Фуке не помнил, чтобы когда-нибудь посвящал Кантена в свои отношения с Клер, поэтому вопрос удивил его, но и тронул своим деликатным тоном.
— Не знаю, — ответил он, — вероятно, да. Но я еду в Париж не поэтому. — Сквозь стекло он видел, как Мари понуро бродит между играми и аттракционами, и ему пришло в голову, что он, в сущности, абсолютно свободен — страшной, неприкаянной свободой и сможет, коли придет охота, когда угодно вернуться в Тигревиль. Он заранее знал, что будет часто по нему скучать. У него тоже, можно сказать, вся жизнь была уже позади, и, чтобы посмотреть ей в лицо, нужно обернуться. — Вы говорите, нельзя себя гробить, а я отвечу вам: жизнь слишком жестока, чтобы не бежать от нее в другую, параллельную.
— Но вы, черт возьми, еще молоды!
— Не знаете вы нынешних молодых, — возразил Фуке, — да вы только поглядите на них: они же на голову выше нас с вами. Не то святые, не то бандиты, стерильно чистенькие, правильные и без всяких заскоков. Это называется упорством и целеустремленностью. Такие не пьют. Страшные, беспощадные, ни капли человечности. Мое поколение последнее, в котором еще водятся легкомысленные шалопаи.
Кантен думал примерно так же, и это его радовало. Больше всего ему нравилось в Фуке, что у него как бы не было возраста, его не отнесешь ни к отцам, ни к детям, он ни то, ни другое. Идеальный друг.
— Простите за нескромность, — сказал он. — Ваши родители еще живы?
— Отец умер, — ответил Фуке. — Погиб на войне. А вернее бы сказать: на двух войнах. Он честно воевал, но покалечил себе душу и второй войны не вынес.
Ухватив Фуке за рукав, Кантен потащил его назад, в город. Всю дорогу они шли молча, и только перед самой гостиницей, в саду, Кантен отпустил Фуке и сказал:
— Сегодня утром вы казались довольным и бодрым.

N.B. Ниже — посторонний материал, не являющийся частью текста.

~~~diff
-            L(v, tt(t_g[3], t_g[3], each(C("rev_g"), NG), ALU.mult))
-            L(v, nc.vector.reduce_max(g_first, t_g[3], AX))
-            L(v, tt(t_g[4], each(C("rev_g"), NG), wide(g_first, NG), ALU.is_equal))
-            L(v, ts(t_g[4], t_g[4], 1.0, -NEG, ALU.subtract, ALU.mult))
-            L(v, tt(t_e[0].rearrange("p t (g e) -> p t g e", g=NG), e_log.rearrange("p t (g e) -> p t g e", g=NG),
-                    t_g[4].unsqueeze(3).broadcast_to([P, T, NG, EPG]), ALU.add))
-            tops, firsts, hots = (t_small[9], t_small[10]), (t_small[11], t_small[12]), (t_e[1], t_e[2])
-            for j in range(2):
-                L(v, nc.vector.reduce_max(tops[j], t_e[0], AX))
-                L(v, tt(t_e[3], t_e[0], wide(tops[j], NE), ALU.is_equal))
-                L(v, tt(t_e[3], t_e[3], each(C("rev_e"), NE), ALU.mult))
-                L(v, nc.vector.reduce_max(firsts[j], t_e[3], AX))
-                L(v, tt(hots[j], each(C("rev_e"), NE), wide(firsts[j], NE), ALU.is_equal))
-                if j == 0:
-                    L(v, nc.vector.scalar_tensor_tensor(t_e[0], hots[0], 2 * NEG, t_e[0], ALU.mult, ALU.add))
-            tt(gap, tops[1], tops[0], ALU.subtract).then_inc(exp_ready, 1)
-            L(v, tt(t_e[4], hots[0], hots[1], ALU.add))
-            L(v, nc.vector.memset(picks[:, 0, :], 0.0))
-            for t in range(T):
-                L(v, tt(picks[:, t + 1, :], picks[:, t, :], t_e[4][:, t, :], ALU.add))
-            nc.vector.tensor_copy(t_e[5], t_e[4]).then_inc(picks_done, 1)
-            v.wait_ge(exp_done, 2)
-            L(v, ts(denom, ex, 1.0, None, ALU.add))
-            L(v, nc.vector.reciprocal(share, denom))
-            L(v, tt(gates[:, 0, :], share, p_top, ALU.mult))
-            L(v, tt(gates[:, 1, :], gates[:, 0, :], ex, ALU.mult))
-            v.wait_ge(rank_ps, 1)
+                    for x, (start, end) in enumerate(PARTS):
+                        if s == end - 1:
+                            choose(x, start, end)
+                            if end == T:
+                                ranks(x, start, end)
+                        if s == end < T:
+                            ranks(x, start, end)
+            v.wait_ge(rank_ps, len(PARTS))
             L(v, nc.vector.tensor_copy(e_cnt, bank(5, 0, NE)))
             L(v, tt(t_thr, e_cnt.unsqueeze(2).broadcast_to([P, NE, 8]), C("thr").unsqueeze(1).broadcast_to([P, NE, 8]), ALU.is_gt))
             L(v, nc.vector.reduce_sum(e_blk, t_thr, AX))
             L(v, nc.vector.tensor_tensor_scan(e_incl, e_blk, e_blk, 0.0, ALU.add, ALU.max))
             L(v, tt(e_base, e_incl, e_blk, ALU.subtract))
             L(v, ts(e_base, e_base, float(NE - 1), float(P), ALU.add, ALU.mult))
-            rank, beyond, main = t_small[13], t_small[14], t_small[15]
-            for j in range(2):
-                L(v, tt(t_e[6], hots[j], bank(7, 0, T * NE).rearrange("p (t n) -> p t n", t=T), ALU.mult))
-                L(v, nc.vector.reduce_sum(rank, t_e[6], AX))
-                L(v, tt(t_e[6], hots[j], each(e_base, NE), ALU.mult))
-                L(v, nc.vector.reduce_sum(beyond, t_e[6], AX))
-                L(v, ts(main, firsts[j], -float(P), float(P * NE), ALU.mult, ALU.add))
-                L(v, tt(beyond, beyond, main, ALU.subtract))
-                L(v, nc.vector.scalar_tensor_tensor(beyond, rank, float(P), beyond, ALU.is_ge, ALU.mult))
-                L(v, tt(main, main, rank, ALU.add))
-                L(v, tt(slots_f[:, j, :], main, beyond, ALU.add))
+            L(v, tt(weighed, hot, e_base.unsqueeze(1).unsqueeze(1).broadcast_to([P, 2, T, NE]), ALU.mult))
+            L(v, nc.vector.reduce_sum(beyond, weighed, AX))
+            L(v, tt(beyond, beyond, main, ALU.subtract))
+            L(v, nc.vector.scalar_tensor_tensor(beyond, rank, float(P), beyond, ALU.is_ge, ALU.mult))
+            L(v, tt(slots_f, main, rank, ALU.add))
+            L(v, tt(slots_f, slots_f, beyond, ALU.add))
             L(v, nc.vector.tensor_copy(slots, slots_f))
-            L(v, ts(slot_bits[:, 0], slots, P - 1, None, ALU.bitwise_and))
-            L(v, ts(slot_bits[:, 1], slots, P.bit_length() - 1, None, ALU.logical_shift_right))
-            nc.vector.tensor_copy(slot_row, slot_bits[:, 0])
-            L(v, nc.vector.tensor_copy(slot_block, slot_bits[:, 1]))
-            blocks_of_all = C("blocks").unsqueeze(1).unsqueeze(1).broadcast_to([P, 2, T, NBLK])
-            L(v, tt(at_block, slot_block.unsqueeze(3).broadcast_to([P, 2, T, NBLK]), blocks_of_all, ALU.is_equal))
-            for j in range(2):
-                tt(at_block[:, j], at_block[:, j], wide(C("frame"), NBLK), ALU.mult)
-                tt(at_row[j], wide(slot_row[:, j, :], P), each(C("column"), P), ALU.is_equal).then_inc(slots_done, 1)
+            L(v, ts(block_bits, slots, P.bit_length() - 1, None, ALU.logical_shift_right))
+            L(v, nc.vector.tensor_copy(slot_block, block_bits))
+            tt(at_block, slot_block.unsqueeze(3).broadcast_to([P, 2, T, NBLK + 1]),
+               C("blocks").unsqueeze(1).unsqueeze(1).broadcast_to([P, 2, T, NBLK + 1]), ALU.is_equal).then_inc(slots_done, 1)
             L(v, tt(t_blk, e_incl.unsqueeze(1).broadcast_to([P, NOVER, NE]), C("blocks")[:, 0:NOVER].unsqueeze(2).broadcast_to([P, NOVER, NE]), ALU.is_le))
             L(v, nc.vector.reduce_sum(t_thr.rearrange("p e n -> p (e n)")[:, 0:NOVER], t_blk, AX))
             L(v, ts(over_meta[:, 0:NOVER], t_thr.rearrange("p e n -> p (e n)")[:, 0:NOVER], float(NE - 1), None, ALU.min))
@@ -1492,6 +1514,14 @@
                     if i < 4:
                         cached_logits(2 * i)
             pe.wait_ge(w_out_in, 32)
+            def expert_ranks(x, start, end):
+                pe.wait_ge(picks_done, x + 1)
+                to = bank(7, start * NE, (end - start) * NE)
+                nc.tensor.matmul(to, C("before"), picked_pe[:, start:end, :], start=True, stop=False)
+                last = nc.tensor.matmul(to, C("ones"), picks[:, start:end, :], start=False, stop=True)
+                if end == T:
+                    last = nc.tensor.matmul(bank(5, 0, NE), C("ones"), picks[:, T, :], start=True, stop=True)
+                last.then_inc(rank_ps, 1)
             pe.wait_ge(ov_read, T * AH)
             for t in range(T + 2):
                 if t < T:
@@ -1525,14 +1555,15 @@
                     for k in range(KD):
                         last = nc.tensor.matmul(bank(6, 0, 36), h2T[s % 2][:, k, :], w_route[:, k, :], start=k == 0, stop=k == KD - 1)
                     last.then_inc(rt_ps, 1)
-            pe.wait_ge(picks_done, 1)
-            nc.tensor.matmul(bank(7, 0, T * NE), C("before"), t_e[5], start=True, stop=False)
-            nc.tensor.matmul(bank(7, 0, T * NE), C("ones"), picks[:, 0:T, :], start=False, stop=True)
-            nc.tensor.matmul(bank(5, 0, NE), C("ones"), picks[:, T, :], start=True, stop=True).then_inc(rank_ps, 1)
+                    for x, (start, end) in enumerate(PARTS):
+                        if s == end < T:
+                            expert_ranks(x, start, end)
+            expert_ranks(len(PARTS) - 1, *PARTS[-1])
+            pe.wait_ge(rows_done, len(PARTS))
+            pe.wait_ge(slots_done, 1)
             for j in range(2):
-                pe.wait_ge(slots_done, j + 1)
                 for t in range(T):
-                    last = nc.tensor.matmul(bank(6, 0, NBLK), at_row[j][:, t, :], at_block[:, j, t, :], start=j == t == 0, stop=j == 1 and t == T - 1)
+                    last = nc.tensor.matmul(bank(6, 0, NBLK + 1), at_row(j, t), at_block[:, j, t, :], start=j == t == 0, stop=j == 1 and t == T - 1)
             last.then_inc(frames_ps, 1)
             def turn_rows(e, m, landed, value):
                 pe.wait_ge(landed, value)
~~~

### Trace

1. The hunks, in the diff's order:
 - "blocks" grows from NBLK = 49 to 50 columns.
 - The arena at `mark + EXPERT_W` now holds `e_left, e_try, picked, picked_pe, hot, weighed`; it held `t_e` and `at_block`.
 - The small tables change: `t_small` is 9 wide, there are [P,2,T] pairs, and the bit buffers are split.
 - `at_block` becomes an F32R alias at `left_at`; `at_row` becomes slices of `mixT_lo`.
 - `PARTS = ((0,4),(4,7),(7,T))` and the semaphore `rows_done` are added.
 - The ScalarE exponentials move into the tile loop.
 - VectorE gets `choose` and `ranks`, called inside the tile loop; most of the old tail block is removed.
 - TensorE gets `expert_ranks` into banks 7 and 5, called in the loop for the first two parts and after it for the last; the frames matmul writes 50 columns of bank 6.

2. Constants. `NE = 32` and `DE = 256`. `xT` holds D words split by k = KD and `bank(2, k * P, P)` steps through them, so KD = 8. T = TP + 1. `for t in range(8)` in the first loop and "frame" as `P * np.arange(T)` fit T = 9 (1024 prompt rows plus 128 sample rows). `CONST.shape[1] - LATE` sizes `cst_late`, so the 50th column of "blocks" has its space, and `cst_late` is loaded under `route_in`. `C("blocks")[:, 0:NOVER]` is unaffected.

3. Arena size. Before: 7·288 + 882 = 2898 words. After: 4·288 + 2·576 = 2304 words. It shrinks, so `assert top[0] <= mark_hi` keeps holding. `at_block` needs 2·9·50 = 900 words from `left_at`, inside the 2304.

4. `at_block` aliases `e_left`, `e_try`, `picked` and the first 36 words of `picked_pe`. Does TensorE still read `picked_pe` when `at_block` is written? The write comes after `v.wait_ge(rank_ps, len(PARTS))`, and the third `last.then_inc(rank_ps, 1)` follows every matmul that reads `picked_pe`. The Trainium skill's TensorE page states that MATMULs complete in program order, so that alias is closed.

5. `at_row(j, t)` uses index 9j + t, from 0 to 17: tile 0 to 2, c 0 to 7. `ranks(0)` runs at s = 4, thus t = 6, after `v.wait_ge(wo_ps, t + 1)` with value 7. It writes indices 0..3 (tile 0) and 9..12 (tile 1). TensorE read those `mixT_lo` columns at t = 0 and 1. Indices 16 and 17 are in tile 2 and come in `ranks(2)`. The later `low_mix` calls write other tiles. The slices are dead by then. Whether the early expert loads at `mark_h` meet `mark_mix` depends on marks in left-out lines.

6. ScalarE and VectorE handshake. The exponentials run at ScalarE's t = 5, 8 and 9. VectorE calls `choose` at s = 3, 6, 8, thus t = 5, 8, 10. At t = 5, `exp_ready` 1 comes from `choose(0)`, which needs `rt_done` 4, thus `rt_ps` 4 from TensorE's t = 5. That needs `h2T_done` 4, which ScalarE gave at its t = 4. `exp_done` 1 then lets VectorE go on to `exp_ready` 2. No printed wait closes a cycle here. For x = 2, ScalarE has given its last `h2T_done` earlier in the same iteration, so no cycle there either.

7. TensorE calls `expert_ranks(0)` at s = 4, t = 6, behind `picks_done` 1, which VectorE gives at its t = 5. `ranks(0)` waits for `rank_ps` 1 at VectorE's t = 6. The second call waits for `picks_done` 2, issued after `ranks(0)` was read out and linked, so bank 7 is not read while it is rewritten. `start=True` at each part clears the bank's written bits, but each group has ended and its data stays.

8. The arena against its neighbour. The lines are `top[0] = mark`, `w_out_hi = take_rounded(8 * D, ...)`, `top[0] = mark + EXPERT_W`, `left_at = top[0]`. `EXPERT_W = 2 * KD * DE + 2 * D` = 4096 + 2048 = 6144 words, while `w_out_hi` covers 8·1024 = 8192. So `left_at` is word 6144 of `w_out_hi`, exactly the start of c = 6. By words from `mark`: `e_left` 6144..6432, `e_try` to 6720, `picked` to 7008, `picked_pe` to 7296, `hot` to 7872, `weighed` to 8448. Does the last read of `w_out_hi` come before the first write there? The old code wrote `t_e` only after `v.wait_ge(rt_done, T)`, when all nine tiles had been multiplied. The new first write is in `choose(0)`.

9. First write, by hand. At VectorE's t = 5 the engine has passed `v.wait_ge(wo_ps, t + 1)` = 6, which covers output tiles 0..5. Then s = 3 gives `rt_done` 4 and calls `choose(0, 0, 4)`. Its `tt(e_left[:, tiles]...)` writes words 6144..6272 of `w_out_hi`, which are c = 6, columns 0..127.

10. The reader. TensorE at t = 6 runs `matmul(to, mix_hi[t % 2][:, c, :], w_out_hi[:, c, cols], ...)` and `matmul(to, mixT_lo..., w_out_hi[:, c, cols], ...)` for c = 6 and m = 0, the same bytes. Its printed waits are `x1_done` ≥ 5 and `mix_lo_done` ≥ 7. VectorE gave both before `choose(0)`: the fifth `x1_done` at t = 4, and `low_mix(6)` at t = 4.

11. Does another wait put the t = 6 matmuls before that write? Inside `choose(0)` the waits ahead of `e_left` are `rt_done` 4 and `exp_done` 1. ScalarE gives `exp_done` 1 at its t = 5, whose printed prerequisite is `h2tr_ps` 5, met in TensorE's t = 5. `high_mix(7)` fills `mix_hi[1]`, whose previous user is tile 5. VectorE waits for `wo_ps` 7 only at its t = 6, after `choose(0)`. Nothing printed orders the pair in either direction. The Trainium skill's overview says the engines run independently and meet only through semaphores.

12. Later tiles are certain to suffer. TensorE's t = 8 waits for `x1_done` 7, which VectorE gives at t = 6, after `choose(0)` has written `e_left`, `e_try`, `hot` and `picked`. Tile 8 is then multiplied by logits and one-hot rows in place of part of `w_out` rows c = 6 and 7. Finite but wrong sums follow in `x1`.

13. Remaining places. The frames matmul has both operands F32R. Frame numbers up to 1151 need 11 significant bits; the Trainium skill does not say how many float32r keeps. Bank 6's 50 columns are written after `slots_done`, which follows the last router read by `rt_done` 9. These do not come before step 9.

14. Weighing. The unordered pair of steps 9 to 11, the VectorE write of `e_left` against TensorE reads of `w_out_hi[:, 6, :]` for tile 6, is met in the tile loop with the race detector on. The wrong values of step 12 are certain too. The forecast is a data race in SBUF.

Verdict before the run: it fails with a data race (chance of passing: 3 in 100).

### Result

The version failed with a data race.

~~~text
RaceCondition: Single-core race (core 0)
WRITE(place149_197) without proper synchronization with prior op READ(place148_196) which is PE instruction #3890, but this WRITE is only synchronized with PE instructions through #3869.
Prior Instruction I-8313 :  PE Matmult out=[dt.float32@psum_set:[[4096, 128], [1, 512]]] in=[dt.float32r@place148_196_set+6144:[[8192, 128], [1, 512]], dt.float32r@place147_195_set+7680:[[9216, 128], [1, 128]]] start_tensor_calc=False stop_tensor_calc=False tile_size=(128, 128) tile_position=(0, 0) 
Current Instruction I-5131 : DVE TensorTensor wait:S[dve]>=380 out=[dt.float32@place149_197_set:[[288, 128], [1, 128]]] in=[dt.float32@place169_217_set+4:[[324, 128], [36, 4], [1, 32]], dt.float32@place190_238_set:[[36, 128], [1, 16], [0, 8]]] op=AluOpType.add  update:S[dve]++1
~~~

Это потому, что решили уехать?
— Нет, это я решил измениться. Но напрасно старался — в Париже все пойдет по-старому.
— Видите нашу вывеску? Возвращайтесь к нам. Сюзанна тоже будет ждать. К тому времени и я вернусь, устроим праздник. Я уверен, что вашу работу можно делать и здесь. Вам будет спокойно. Чего еще вы хотите?
— Хочу быть стариком, — сказал Фуке.